Posted: Wed Jul 18, 2007 2:58 am
by rajron
Put the tube back in

Posted: Wed Jul 18, 2007 4:16 am
by Keys
Dude, the issue you are going to face by altering the intake is one of vacuum changes. When you do ANYthing to the intake, it changes the vacuum characteristics of the fuel system. The Buddy utilizes a CV (Constant Velocity) carburetor that operates on vacuum. Any change, therefore, to the vacuum characteristics will also change the operation of the throttle slide in the carb. Unless you are a carburetion guru, my recommendation is don't mess with it...

--Keys 8)

Posted: Wed Jul 18, 2007 4:19 am
by ScooterTrash
Keys wrote:Dude, the issue you are going to face by altering the intake is one of vacuum changes. When you do ANYthing to the intake, it changes the vacuum characteristics of the fuel system. The Buddy utilizes a CV (Constant Velocity) carburetor that operates on vacuum. Any change, therefore, to the vacuum characteristics will also change the operation of the throttle slide in the carb. Unless you are a carburetion guru, my recommendation is don't mess with it...

--Keys 8)
Good to know :)

Posted: Wed Jul 18, 2007 5:03 am
by ThisDude
Ah that's where I specialize in, I know people who tune carbs and I've learned a lot from them, the carburetor is how I was able to achieve enough power to pull a respectable 45 on the flats out of my basically stock metropolitan and still be able to get off the line performance. I installed a "high performance" intake on it after my mods and took it off because it wasn't as fast top speed or accelerationwise as my modded airbox, even after rejetting it was still slower. Intake is THE number one restriction in the engine exhaust mods won't get you nearly as much power as a proper intake. It's why fuel injection is so much better because you can optimize the intake for flow and not worry about vacuum with a correctly jetted carb. I'm gonna have to experiment with different main and pilot jetting plus possibly modding the slide spring or slide venturis, maybe even make some sort of velocity stack for it because right now it needs a vacuum to properly draw fuel into the air channel (rubber hose), but a properly tuned intake system on a carbureted engine will instead use a pressure differential (bernoulli's effect) set up by a fast moving intake airstream to suck the fuel, hence the velocity stack. I got a cool 3 miles an hour on my metropolitan which by some math translates into about a 1/2 horsepower increase. So displacementwise counting that the buddy has lower compression and is aircooled I should be able to squeeze another 3/4 horsepower out of this engine which translates to an increased top speed of about 2 mph, not much eh? Every mph counts though. Hope those ponies don't mine giving birth to some freakish 3/4 horse :lol: Gosh darn these PGO engineers don't make tuning these Buddies very easy.

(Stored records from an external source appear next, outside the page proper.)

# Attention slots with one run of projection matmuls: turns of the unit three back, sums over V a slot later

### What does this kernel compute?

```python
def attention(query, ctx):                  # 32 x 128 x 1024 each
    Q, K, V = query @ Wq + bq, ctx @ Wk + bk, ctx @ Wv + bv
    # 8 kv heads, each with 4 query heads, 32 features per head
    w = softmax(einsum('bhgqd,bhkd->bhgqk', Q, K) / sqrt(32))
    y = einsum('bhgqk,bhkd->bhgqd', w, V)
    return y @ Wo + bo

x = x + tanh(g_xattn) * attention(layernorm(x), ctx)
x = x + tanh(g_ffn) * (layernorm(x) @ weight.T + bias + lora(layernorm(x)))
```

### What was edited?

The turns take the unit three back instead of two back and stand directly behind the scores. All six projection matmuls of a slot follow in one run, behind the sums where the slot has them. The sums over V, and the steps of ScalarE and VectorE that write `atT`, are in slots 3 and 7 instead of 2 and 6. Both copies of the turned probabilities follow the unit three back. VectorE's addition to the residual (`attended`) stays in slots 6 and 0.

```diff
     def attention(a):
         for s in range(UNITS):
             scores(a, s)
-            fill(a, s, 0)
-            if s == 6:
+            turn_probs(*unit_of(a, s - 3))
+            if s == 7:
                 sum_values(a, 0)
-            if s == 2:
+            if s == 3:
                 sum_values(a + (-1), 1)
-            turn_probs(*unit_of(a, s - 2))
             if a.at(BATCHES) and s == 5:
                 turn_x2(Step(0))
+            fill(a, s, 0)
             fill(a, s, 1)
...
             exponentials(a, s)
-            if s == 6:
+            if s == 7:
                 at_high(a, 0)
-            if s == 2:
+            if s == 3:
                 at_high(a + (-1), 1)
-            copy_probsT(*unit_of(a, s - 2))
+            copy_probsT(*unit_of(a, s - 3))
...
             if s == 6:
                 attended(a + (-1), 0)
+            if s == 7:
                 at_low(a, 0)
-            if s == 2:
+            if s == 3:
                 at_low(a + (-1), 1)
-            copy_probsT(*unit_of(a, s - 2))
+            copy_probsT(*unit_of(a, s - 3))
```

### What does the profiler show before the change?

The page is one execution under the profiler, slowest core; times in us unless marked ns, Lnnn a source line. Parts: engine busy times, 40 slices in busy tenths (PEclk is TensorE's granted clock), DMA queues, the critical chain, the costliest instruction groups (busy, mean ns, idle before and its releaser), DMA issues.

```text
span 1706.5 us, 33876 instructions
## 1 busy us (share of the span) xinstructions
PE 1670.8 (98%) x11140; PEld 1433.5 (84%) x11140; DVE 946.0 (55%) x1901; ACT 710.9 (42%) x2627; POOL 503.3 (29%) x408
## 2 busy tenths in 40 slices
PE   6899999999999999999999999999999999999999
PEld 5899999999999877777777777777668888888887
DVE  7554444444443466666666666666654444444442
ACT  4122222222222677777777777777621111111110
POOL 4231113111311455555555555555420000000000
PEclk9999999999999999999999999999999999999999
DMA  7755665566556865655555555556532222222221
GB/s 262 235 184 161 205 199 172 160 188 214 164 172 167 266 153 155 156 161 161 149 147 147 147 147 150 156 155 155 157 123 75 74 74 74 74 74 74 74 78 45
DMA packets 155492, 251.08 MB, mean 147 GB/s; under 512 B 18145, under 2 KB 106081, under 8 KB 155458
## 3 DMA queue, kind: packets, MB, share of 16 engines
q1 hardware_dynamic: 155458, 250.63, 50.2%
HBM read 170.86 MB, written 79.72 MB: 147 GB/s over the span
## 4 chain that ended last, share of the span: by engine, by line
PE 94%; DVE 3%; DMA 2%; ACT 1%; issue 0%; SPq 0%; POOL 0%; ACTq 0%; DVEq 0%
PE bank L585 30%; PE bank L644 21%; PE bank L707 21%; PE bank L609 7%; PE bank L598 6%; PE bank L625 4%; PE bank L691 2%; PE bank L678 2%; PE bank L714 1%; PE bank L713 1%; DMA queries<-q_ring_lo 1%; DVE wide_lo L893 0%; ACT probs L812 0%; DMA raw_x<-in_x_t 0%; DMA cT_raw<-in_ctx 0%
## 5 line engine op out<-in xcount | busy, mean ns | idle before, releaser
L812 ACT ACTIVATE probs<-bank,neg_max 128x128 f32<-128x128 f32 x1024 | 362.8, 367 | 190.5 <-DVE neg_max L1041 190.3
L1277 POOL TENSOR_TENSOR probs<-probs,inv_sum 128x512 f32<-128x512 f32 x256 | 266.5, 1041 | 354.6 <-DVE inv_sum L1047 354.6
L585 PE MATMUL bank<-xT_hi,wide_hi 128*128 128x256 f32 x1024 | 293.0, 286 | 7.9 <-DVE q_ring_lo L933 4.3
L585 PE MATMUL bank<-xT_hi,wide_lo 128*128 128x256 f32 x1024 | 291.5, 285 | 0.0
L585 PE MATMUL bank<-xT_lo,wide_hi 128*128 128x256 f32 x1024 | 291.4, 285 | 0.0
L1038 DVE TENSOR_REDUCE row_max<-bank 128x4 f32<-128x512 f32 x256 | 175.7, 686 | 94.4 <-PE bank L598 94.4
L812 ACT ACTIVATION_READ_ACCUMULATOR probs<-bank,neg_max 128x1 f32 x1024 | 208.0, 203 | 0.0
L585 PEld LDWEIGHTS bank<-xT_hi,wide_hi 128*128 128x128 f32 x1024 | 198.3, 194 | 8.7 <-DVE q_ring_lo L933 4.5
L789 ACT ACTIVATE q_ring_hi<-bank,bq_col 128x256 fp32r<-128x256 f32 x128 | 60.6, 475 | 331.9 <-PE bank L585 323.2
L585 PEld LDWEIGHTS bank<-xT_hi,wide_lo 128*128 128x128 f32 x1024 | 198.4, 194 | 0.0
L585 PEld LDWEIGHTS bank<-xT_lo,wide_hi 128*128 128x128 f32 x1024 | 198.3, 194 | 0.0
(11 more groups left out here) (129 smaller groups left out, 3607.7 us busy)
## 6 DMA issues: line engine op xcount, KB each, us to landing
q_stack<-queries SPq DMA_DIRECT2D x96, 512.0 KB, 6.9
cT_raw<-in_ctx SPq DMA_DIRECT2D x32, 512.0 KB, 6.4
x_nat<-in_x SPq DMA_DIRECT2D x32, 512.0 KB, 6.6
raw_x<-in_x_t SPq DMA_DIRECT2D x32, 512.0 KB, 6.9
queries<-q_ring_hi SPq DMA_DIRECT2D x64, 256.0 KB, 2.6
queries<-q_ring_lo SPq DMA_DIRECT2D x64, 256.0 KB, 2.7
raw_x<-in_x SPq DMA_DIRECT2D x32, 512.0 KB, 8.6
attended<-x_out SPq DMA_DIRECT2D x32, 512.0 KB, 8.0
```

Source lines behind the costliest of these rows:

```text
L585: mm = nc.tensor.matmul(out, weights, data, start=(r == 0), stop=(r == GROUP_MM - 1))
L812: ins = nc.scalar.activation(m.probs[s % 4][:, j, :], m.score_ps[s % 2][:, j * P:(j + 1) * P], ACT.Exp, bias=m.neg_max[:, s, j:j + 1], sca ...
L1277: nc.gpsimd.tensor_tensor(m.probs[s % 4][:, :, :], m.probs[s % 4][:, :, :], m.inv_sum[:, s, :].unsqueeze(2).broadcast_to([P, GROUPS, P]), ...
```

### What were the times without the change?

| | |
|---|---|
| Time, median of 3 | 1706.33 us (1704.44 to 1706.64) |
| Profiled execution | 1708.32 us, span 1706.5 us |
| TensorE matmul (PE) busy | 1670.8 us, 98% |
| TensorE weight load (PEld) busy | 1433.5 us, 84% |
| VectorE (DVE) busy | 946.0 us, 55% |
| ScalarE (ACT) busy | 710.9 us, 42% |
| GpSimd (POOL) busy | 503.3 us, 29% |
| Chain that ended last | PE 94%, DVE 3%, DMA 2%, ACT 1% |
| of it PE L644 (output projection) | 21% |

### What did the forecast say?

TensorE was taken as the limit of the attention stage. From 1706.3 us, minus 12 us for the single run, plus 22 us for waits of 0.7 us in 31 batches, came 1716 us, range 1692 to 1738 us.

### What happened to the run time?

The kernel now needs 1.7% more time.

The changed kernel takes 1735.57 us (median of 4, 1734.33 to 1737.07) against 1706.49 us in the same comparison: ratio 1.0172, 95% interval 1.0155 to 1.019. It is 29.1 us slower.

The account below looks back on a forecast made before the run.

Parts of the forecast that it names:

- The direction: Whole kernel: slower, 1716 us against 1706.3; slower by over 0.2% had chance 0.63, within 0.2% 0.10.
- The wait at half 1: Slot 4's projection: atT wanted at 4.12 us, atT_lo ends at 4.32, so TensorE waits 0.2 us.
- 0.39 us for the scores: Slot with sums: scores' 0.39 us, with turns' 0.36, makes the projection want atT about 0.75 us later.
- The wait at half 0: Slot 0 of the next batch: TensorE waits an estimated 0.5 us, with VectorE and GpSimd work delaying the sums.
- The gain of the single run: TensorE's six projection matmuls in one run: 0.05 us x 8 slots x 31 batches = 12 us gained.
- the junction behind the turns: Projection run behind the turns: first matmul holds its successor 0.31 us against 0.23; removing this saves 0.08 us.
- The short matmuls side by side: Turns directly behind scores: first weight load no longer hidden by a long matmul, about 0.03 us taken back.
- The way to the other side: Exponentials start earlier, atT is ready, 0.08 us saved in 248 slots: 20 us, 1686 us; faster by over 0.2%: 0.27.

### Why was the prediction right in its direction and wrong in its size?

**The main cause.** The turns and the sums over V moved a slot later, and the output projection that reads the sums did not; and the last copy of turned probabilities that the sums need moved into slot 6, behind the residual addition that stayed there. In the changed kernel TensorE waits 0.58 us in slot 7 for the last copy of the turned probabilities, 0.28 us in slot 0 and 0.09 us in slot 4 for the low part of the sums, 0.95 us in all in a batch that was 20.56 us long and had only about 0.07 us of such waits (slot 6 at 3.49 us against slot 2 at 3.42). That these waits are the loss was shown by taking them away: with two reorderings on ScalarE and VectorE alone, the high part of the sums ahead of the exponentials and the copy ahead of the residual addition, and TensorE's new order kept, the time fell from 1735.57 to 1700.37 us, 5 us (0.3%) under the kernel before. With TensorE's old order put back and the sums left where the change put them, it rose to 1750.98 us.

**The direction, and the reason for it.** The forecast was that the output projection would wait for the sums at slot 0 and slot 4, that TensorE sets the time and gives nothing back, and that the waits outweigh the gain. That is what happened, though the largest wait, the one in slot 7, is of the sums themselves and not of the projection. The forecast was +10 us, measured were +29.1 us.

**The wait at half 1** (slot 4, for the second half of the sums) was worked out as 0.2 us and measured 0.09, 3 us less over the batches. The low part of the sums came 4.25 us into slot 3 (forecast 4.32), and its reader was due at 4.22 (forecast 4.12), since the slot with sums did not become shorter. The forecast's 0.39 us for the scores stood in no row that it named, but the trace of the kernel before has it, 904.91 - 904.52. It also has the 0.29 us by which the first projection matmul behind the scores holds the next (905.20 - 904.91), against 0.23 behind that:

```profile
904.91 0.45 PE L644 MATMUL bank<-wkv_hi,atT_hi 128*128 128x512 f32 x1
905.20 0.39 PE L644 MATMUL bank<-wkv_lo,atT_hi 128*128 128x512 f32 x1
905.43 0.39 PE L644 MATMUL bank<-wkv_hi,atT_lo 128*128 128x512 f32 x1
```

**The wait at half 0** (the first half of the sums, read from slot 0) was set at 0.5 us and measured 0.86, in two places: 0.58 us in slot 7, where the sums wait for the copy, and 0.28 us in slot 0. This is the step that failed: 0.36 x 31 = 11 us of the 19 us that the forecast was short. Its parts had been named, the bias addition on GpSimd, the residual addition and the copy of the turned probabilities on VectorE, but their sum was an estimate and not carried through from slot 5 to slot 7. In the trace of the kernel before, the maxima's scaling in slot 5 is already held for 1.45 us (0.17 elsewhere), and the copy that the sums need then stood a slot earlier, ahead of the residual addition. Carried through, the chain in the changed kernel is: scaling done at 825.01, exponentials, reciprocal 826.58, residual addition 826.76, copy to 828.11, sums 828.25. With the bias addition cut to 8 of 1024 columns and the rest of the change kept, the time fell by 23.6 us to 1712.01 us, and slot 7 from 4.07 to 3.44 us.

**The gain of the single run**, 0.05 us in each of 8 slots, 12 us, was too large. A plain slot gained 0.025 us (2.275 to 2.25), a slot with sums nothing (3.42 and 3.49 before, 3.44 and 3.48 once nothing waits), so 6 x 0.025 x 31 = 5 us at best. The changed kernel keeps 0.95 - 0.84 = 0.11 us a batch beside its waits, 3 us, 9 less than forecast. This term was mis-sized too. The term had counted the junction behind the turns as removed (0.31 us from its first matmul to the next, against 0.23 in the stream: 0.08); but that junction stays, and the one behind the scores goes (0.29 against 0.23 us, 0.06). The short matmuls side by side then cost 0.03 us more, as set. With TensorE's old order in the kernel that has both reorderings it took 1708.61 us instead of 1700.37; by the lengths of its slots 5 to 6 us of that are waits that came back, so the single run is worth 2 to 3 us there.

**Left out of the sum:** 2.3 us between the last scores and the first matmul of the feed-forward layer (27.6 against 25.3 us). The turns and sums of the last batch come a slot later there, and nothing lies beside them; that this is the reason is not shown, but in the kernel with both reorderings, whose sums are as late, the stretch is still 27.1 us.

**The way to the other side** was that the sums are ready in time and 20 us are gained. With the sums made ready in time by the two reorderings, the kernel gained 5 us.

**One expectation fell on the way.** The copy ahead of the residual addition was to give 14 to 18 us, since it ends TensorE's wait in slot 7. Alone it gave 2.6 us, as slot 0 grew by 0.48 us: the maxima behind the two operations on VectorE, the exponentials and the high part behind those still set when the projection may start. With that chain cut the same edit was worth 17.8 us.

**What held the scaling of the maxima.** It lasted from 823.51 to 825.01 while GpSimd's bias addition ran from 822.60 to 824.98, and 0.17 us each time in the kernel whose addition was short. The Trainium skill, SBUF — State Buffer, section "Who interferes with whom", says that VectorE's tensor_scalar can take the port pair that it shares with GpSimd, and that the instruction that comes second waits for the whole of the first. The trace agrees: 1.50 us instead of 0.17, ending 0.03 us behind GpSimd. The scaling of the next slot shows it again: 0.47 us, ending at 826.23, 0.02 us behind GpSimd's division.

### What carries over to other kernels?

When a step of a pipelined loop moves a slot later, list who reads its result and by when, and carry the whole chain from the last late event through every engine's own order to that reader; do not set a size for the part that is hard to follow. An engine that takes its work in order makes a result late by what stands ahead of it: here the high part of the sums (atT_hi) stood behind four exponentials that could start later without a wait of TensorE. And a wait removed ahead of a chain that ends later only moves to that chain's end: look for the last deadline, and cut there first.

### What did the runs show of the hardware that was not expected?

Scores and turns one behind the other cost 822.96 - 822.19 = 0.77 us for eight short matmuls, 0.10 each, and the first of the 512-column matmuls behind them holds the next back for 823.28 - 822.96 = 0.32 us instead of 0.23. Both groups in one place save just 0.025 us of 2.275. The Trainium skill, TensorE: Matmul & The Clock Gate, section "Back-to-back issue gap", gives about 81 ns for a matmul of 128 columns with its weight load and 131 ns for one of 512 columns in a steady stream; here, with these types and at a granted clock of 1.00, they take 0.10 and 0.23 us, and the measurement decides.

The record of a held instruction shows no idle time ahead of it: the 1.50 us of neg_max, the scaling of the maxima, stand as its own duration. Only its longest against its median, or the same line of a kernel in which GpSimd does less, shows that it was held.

Posted: Wed Jul 18, 2007 6:55 am
by Dave
Try looking for an intake intended for a Chinese GY6 150. Most of them should fit the Buddy. The carbs are very similar. Check out MRP or Scootdawg.com. I made one out of some large rubber hose from Home Depot.
Tuning the CV carb is not that bad, just takes some patience and a good selection of jets.

Posted: Wed Jul 18, 2007 7:12 am
by ThisDude
My tuning is different. I can get any carb to run decent with any intake with just jets, the trick is to get everything just right so that airflow is maximized along with intake velocity, like I said I put on a high flow intake and filter on my metropolitan and couldn't get as much power as I got with a modified stock airbox. The inlet is specially shaped on the metropolitan to act like a velocity stck so I got better performance with that than the short straight pipe intake. I'm gonna have to crunch some numbers and do some tests but I should be able to get some better performance, I do think the stock intake has to go. Modding it to work will be a lot harder because it looks like it was engineered to keep rain and water out as much as possible with all the bends and baffles and intake positioning it has. I'll take a look at the gy6 intakes and see If I can get an over size one and design some velocity stack to fit in. Opened up the carb right now and the carb and intake runner could use a polish and port match. Funny that this is all just for fun I'd hate to have to do this as a job, those PGO enginerds looked way too serious testing out their bikes in the video.